Mariana reinforced the need for civil society and social innovators to be a “thorn in the side” of the larger systems of policy and public investment to make sure they took a large, positive and innovative frame of reference to the search for solutions to big societal challenges that invest in public value.
Following this breakfast gathering, Mariana met with the CEO of the CSIRO, Dr Larry Marshall, and exchanged ideas and insights about the fundamental importance of well-funded public research in fuelling a strong, innovative and competitive economy.
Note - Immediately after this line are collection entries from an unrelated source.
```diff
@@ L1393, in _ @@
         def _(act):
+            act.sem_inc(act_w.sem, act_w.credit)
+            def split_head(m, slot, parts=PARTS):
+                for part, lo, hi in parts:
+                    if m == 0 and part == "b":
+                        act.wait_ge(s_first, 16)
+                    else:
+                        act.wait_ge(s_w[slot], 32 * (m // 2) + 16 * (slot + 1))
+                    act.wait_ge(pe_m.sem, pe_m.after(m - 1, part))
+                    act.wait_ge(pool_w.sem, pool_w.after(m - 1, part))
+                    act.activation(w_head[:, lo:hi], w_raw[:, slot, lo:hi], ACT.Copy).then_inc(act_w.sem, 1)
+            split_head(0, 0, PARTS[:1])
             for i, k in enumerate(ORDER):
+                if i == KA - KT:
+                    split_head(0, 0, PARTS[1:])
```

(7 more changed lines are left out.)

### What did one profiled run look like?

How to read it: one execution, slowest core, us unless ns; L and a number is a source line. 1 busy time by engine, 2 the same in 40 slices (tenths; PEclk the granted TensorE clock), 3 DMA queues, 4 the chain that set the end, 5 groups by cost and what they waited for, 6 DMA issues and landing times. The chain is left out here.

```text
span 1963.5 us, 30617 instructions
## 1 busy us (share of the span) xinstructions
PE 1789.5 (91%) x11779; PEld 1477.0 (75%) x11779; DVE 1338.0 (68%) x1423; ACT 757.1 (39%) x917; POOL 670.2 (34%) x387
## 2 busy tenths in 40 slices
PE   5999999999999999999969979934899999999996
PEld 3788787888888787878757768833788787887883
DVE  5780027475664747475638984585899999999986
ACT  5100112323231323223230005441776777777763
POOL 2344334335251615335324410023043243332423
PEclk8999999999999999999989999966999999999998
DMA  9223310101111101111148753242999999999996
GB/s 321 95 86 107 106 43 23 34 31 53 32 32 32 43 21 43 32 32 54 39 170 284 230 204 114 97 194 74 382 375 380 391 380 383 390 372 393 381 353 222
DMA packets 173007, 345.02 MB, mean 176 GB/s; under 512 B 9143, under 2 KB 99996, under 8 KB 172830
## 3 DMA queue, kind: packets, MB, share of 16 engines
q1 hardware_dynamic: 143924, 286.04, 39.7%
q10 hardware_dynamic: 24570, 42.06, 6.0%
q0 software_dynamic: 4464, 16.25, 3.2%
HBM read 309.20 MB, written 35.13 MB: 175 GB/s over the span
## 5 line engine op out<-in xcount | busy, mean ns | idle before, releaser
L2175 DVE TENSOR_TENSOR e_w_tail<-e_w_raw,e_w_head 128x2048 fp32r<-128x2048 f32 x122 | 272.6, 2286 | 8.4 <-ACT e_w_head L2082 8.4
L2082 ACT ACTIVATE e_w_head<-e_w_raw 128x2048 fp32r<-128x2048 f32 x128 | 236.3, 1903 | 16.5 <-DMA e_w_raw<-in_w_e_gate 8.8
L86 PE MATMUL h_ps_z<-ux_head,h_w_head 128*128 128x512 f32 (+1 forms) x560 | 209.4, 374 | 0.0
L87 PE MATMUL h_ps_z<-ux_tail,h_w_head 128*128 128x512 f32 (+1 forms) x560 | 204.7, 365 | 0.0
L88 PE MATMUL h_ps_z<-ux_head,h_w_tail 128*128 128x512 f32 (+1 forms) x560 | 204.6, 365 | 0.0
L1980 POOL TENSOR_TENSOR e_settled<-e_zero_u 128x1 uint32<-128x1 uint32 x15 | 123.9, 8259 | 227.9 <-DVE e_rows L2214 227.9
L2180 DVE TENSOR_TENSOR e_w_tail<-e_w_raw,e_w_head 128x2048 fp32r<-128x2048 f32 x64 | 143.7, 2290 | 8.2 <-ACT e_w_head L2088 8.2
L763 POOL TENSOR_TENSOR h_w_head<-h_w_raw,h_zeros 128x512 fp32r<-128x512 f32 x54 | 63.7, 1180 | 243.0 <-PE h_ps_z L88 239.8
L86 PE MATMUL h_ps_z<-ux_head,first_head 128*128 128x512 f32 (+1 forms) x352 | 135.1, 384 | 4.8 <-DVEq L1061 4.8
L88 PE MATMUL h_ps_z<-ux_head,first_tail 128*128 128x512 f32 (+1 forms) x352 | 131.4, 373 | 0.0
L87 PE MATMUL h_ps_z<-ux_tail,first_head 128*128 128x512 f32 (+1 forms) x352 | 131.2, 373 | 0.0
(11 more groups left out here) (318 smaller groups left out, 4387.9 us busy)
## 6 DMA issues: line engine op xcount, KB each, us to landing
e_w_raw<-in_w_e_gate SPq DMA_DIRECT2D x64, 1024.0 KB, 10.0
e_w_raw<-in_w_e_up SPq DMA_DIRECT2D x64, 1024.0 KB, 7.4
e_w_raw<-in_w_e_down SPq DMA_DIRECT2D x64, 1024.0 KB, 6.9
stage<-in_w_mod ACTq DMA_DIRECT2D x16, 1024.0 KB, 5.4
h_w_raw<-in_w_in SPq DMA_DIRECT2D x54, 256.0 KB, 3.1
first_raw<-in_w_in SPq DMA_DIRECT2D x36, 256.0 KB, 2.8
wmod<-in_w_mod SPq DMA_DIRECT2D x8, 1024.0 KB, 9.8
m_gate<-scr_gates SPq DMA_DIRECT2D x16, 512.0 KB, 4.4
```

CSIRO’s work in support of several major “missions” focused on big Australian social and environmental challenges was discussed, along with opportunities for concrete links between CSIRO and IIPP such as through MOIN.
In the final event of the week, Mariana address a packed business lunch of over 200 people hosted by the Committee for the Economic Development of Australia (CEDA).
After her speech, Mariana was joined for a panel discussion by Claire O’Neill, Shadow Minister for Justice and Financial Services, CPD Board member Sam Mostyn and CEDA CEO Melinda Cilento, followed by audience Q&A.
Familiar themes came up in the discussion around mission-driven innovation and the importance of the stories we tell ourselves (or don’t tell) about the value and significance of public investment and the public sector in innovation and sustainable growth. In addition, critical insights about the role of business and the idea of mutual obligation between government and business to focus investments on delivering public value and long-term, sustainable and inclusive growth.
Can you change a country in a week?
Is it possible to change the way a country thinks and acts in response to its big societal challenges and opportunities in just one week?
But if you engage the right mix of leaders, thinkers and practitioners across the policy and innovation communities, and you bring them a frame of thinking and a burden of evidence and changing practice that so clearly resonates with the direction and urgency of their own thinking, you can change the terms of the conversation decisively.
Judging by the numbers of people involved in, and the quality of the response to, the different parts of Mariana’s visit, that’s exactly what has happened.
The test now is how Professor Mazzucato’s ideas and research can turn into some concrete projects involving government, business and other sectors, drawing on and in some cases supported directly by partnerships with IIPP, to put mission-led sustainable growth and innovation at the heart of the policy agenda in Australia.
Huge thanks to the Centre for Policy Development, supported by the University of Technology Sydney and the Monash Sustainable Development Institute, for this opportunity.